Saya dapati dihadapan beliau ada Saidina Umar bin Khatab, berkata Abu Bakar: Hai Zeid, Umar menyatakan kepada saya bahwa banyak ahli-ahli Qur'an wafat dalam peperangan Yamamah, saya khawatir kalau-kalau mereka banyak yang wafat dalam medan-medan perang yang lain, sehingga ayat-ayat Qur'an bisa hilang.
Umar mendesak kepada saya supaya mengumpulkan Qur'an dalam satu Mushaf, lalu saya berkata kepadanya: bagaimana engkau akan membuat suatu pekerjaan yang tidak dibuat oleh Rasulullah?
Umar menjawab, demi Allah. Pekerjaan ini baik ! Umar selalu mendesak saya dan akhirnya saya sependapat dengannya, kata Abu Bakar.
Berkata eid, berkata Abu Bakar kepadaku : engkau seorang pemuda pintar yang dipercaya. Engkau pada masa Nabi masih hidup menjadi penulis wahyu yang diturunkan Allah kepada Rasulullah. Cobalah kumpulkan seluruh wahyu itu !
Demi Allah; Jawab Zeid. Kalau engakau perintahkan saya untuk memindahkan sebuah bukit, barang kali tidak seberat ini. Bagaimana bisa membuat sesuatu yang tidak dibuat Rasulullah?

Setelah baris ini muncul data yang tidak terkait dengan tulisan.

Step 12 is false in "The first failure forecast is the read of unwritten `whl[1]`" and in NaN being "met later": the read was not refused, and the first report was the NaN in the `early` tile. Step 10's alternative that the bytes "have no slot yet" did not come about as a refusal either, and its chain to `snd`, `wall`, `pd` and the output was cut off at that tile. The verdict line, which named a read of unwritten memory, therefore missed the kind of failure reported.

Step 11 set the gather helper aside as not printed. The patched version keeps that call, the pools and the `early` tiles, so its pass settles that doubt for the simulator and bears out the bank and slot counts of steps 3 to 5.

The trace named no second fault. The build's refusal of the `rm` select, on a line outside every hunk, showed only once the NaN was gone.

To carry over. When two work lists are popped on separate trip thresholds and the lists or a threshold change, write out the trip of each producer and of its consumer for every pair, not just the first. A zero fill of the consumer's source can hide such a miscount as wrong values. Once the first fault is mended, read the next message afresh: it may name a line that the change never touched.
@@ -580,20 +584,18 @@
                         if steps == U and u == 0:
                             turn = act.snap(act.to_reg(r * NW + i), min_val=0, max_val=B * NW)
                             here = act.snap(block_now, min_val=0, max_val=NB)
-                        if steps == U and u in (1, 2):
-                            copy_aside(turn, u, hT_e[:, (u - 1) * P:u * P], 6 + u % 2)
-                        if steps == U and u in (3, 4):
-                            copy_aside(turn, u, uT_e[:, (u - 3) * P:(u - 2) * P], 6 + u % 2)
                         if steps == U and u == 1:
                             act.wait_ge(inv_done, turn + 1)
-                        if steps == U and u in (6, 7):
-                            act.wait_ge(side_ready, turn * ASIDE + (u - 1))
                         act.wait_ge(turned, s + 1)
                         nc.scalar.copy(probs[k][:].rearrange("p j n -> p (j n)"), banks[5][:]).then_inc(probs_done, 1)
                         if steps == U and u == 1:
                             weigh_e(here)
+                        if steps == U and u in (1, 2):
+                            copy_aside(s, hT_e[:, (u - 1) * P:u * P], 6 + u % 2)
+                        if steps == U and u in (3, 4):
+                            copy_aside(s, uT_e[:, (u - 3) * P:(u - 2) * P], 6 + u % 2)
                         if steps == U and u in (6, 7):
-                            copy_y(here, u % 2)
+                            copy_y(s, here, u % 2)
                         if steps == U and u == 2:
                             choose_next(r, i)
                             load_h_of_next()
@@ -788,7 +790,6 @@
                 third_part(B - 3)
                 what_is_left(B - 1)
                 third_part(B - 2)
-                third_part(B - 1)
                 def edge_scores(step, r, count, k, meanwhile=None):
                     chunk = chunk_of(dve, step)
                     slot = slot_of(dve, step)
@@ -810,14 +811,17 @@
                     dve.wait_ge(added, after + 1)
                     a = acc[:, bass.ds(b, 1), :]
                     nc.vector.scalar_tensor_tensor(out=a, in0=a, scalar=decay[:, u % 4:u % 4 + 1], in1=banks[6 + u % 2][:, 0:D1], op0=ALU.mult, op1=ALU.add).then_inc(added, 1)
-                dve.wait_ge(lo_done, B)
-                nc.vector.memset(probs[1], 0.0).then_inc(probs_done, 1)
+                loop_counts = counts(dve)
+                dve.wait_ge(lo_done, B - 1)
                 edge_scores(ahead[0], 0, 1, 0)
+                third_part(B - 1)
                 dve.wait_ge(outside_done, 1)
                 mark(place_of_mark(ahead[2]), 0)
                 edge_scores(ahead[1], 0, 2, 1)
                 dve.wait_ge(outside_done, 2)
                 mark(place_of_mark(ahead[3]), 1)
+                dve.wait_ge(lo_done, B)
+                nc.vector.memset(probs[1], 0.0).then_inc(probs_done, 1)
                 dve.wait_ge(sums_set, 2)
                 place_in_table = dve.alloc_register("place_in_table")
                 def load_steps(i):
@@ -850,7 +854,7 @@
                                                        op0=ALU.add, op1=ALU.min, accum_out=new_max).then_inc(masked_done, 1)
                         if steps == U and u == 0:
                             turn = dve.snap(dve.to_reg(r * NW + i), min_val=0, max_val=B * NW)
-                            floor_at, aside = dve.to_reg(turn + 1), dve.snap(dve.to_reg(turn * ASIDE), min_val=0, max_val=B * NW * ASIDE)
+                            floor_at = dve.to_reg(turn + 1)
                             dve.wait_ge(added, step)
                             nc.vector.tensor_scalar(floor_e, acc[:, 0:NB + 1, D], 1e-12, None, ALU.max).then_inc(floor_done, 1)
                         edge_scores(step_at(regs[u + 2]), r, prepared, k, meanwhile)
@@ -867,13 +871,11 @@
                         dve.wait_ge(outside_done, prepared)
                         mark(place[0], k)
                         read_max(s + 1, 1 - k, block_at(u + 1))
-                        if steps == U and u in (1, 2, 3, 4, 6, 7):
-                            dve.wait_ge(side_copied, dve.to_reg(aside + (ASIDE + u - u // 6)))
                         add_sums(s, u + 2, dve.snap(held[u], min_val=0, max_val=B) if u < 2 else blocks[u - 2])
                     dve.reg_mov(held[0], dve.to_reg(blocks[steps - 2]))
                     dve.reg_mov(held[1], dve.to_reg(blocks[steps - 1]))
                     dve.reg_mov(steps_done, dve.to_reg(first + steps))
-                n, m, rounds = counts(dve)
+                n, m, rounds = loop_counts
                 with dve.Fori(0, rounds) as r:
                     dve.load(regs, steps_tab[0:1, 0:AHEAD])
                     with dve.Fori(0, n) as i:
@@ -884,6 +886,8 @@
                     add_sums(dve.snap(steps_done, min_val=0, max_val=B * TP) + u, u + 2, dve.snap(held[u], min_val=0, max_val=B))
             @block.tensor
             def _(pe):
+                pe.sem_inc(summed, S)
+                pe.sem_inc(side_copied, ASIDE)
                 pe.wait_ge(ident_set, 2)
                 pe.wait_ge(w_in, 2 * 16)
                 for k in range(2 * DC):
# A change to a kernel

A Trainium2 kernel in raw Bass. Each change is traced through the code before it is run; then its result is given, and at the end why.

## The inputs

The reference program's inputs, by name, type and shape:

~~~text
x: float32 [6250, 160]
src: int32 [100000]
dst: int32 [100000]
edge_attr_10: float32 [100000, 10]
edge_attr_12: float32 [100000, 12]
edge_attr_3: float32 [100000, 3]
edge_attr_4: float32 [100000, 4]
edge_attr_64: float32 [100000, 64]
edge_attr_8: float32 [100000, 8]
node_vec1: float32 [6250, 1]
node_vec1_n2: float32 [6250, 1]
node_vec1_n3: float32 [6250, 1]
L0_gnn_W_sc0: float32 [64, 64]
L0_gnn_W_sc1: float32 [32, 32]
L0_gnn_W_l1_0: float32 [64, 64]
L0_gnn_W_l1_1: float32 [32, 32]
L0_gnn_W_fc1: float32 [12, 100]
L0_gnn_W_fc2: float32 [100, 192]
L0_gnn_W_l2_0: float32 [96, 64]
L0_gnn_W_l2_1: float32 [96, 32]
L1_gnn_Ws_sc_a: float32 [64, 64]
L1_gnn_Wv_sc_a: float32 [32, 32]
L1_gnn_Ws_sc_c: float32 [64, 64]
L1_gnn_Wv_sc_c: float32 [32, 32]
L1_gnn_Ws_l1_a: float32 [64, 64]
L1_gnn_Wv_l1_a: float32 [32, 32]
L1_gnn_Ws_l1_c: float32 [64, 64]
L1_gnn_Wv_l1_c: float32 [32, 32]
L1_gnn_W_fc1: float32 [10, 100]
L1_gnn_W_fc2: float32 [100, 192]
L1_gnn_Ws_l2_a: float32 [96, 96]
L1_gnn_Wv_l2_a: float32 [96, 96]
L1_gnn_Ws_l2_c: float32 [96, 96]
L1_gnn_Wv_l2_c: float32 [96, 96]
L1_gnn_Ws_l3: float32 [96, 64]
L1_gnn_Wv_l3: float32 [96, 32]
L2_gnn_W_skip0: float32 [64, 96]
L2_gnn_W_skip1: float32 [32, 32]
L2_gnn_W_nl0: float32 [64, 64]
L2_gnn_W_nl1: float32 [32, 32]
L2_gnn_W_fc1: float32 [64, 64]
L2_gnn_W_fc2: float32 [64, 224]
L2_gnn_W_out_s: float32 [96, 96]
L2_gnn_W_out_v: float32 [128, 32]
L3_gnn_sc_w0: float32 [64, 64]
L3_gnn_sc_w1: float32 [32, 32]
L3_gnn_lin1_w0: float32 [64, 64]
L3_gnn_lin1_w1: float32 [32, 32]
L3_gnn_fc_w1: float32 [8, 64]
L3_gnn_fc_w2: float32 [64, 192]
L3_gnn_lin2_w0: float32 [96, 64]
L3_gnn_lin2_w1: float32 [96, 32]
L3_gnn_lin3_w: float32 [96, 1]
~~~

Abu Bakar mendesak: demi Allah , ini baik. Maka selalu Abu Bakar mendesak saya;kata Zeid sehingga Tuhan membukakan hati saya sebagai hati Abu Bakar dan Umar. Maka saya carilah ayat-ayat Qur'an itu dan saya kumpulkan dimana pada mulanya terdapat ditulis di atas pelapah-pelapah tamar, batu-batu putih dan yang ada di dalam dada para sahabat-sahabat nabi. (H.S.R Imam Bukhari-lihat Fathul Bari -juz X-hal 385-390)          

Mushaf yang dikumpulkan Zeid bin Tsabit tersimpan pada Saidina Abu bakar sampai beliau wafat dan sesudah itu Mushaf ini jatuh ketangan Khalifah ke II Saidina Umar bin Khattab dan sesudah Umar bin Khattab wafat, Mushaf ini disimpan oleh Sitti Hafasah binti Saidina Umar.